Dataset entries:
○ ○ ○ ○
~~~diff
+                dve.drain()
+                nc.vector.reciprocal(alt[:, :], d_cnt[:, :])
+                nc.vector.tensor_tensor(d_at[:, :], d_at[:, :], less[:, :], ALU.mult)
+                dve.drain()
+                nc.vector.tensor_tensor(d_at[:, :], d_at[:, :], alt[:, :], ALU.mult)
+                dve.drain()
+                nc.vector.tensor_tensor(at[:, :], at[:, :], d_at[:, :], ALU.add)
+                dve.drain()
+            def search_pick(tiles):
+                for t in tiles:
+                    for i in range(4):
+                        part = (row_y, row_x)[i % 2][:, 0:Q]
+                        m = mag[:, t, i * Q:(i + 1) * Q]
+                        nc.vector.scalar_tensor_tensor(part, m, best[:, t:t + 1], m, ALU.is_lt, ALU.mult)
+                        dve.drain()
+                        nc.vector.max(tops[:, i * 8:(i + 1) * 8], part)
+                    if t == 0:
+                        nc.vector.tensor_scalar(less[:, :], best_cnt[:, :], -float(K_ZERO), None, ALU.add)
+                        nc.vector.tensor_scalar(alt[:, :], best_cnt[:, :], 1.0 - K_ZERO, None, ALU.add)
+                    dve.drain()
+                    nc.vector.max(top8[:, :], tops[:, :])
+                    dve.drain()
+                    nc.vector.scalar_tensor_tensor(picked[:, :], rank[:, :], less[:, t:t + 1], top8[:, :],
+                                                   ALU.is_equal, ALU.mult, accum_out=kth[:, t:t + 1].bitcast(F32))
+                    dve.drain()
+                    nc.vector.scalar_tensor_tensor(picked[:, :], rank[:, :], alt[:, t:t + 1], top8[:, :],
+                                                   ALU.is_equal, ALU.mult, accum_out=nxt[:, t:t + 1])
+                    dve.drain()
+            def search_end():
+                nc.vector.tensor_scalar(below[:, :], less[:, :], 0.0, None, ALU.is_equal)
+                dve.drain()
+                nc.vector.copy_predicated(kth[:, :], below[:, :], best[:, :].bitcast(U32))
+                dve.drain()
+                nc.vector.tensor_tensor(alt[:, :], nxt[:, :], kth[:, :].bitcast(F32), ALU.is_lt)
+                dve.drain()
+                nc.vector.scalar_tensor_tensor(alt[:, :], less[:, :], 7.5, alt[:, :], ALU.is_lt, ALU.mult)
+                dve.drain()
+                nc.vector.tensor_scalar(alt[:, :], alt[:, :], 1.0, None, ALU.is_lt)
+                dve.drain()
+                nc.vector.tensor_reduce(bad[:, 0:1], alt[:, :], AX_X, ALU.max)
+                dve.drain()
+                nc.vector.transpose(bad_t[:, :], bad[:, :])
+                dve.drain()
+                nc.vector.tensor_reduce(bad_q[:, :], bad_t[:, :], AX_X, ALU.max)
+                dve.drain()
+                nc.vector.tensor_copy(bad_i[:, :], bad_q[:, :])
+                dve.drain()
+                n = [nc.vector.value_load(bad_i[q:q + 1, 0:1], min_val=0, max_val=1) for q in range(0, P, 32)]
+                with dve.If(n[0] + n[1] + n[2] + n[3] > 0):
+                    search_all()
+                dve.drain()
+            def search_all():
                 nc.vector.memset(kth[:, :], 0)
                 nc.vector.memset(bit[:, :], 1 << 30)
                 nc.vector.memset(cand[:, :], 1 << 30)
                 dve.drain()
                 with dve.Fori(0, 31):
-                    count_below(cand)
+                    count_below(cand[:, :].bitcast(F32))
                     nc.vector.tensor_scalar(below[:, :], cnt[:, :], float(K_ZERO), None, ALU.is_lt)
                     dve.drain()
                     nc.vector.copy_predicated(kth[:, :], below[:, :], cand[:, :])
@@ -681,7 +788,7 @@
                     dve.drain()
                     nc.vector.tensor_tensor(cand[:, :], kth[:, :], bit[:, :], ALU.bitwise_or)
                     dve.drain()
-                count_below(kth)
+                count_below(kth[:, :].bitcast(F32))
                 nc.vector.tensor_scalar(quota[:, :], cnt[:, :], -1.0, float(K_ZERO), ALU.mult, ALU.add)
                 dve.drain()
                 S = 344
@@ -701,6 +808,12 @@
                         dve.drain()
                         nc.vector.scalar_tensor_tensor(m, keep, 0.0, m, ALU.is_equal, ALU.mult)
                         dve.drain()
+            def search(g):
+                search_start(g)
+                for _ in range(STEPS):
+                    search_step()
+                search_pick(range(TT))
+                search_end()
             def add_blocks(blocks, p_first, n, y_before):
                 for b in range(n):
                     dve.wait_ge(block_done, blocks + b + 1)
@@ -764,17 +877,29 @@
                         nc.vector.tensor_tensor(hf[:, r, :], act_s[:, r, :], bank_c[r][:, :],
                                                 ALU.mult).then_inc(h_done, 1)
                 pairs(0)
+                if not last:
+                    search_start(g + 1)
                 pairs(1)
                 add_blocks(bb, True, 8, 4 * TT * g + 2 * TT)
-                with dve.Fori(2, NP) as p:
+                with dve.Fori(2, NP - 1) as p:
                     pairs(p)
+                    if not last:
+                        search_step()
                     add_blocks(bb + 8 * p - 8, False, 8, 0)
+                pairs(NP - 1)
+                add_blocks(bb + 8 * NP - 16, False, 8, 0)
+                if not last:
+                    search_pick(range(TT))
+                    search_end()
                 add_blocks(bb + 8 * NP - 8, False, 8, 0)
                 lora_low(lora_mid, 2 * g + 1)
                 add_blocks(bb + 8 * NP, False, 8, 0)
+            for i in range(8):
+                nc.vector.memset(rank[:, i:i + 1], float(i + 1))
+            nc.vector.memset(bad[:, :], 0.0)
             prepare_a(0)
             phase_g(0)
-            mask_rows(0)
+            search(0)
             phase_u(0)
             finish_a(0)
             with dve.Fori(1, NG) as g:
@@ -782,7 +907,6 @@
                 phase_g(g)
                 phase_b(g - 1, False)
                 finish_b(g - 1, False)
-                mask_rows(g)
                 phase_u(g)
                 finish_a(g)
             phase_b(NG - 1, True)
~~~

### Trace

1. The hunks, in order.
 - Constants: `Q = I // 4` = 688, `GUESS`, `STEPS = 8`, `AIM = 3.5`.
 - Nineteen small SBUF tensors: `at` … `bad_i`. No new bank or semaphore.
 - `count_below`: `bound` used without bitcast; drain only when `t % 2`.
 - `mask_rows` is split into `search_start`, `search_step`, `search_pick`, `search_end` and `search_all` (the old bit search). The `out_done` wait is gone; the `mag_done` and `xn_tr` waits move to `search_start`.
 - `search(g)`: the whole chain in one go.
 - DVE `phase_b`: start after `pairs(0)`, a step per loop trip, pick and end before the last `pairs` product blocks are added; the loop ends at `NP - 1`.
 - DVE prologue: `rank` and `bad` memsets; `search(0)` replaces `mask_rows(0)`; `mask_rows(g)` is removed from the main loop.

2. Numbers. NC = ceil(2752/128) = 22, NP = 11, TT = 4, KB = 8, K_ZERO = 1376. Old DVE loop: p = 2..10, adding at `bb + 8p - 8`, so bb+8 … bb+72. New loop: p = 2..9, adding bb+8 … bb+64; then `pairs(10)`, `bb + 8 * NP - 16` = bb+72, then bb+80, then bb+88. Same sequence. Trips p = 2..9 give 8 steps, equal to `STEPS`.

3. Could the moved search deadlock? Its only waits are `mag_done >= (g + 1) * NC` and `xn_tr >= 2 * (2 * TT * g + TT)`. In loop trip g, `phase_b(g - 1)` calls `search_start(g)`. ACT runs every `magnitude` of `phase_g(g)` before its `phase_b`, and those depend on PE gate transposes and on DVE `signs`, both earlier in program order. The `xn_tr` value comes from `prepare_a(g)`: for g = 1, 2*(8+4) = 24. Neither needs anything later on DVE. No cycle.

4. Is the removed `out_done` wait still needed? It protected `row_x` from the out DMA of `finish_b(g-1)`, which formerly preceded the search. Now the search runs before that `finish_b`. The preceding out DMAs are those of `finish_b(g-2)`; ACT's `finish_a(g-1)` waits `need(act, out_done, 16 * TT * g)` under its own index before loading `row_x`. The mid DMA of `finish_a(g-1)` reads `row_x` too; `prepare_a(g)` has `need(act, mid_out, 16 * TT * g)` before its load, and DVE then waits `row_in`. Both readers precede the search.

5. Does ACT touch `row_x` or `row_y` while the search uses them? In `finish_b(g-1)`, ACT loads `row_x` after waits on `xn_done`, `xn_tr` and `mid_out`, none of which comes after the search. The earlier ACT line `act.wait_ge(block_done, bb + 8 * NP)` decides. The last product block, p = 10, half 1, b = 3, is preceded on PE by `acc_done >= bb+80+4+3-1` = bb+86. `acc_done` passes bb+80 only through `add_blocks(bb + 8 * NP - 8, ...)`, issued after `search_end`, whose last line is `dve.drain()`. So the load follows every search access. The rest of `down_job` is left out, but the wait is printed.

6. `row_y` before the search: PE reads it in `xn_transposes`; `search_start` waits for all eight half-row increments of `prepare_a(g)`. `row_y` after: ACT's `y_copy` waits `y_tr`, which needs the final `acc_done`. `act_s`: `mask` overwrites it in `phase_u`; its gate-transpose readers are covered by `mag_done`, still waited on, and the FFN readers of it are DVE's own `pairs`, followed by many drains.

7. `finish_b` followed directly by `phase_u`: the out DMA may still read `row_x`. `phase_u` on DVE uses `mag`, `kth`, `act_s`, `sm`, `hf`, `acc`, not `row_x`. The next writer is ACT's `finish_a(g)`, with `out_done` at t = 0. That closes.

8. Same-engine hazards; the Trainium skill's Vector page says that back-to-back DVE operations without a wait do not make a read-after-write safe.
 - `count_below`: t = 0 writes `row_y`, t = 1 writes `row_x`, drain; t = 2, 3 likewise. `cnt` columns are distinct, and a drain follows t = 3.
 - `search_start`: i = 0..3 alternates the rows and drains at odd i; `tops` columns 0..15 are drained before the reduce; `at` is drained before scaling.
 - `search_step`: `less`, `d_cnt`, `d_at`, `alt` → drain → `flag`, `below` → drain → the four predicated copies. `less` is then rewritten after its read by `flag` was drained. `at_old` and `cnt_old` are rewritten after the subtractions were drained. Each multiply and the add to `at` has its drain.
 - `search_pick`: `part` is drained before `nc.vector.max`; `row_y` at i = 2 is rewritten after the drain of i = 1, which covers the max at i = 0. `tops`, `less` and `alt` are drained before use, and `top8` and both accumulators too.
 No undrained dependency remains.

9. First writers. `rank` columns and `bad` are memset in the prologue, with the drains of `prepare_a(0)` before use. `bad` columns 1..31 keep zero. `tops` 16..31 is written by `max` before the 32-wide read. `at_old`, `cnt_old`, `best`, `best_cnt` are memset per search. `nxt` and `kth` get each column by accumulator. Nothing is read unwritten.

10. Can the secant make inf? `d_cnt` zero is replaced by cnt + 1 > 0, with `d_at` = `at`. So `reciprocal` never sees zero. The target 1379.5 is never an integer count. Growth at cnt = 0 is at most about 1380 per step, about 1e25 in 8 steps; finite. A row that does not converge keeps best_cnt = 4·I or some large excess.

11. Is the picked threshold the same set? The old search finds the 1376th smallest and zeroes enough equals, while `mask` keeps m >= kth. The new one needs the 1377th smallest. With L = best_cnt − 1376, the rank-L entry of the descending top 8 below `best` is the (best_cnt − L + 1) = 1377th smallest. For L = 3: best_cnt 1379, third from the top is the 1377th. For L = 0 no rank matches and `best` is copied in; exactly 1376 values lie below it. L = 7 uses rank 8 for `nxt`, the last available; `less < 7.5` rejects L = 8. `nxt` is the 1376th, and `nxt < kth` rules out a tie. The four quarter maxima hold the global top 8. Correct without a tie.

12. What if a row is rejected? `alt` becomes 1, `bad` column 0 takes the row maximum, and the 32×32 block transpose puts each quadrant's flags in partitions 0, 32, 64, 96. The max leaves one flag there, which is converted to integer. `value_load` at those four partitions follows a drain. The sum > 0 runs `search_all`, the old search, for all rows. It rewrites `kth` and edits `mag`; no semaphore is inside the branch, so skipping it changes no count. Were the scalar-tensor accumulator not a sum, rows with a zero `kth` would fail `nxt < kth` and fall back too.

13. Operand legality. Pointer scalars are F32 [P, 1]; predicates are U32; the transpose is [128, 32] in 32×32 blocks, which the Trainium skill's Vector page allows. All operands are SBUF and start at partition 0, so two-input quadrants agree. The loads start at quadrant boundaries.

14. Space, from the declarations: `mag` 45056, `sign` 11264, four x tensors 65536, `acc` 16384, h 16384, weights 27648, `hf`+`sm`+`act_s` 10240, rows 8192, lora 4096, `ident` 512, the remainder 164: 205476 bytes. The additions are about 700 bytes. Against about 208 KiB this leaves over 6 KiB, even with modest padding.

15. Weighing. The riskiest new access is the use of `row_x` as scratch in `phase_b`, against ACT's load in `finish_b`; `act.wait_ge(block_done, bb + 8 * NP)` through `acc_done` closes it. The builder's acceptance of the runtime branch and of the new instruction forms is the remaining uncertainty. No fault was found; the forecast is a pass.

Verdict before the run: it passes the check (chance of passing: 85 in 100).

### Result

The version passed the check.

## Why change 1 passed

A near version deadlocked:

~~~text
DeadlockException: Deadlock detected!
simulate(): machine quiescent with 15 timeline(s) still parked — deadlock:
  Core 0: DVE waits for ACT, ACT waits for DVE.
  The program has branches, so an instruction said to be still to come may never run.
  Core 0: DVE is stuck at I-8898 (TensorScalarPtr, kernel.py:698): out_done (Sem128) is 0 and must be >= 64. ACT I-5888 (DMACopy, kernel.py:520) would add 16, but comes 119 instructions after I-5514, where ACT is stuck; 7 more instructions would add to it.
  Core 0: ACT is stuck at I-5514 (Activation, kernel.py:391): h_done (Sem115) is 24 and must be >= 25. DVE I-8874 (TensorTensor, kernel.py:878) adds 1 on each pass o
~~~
○ ○ ○ ○
• Problem statement: Look above for the line that contains "0. That closes.". Starting there, transcribe every line exactly until you have copied the line that contains "drained before scaling.".

• Response for this exercise:
7. `finish_b` followed directly by `phase_u`: the out DMA may still read `row_x`. `phase_u` on DVE uses `mag`, `kth`, `act_s`, `sm`, `hf`, `acc`, not `row_x`. The next writer is ACT's `finish_a(g)`, with `out_done` at t = 0. That closes.

8. Same-engine hazards; the Trainium skill's Vector page says that back-to-back DVE operations without a wait do not make a read-after-write safe.
 - `count_below`: t = 0 writes `row_y`, t = 1 writes `row_x`, drain; t = 2, 3 likewise. `cnt` columns are distinct, and a drain follows t = 3.
 - `search_start`: i = 0..3 alternates the rows and drains at odd i; `tops` columns 0..15 are drained before the reduce; `at` is drained before scaling.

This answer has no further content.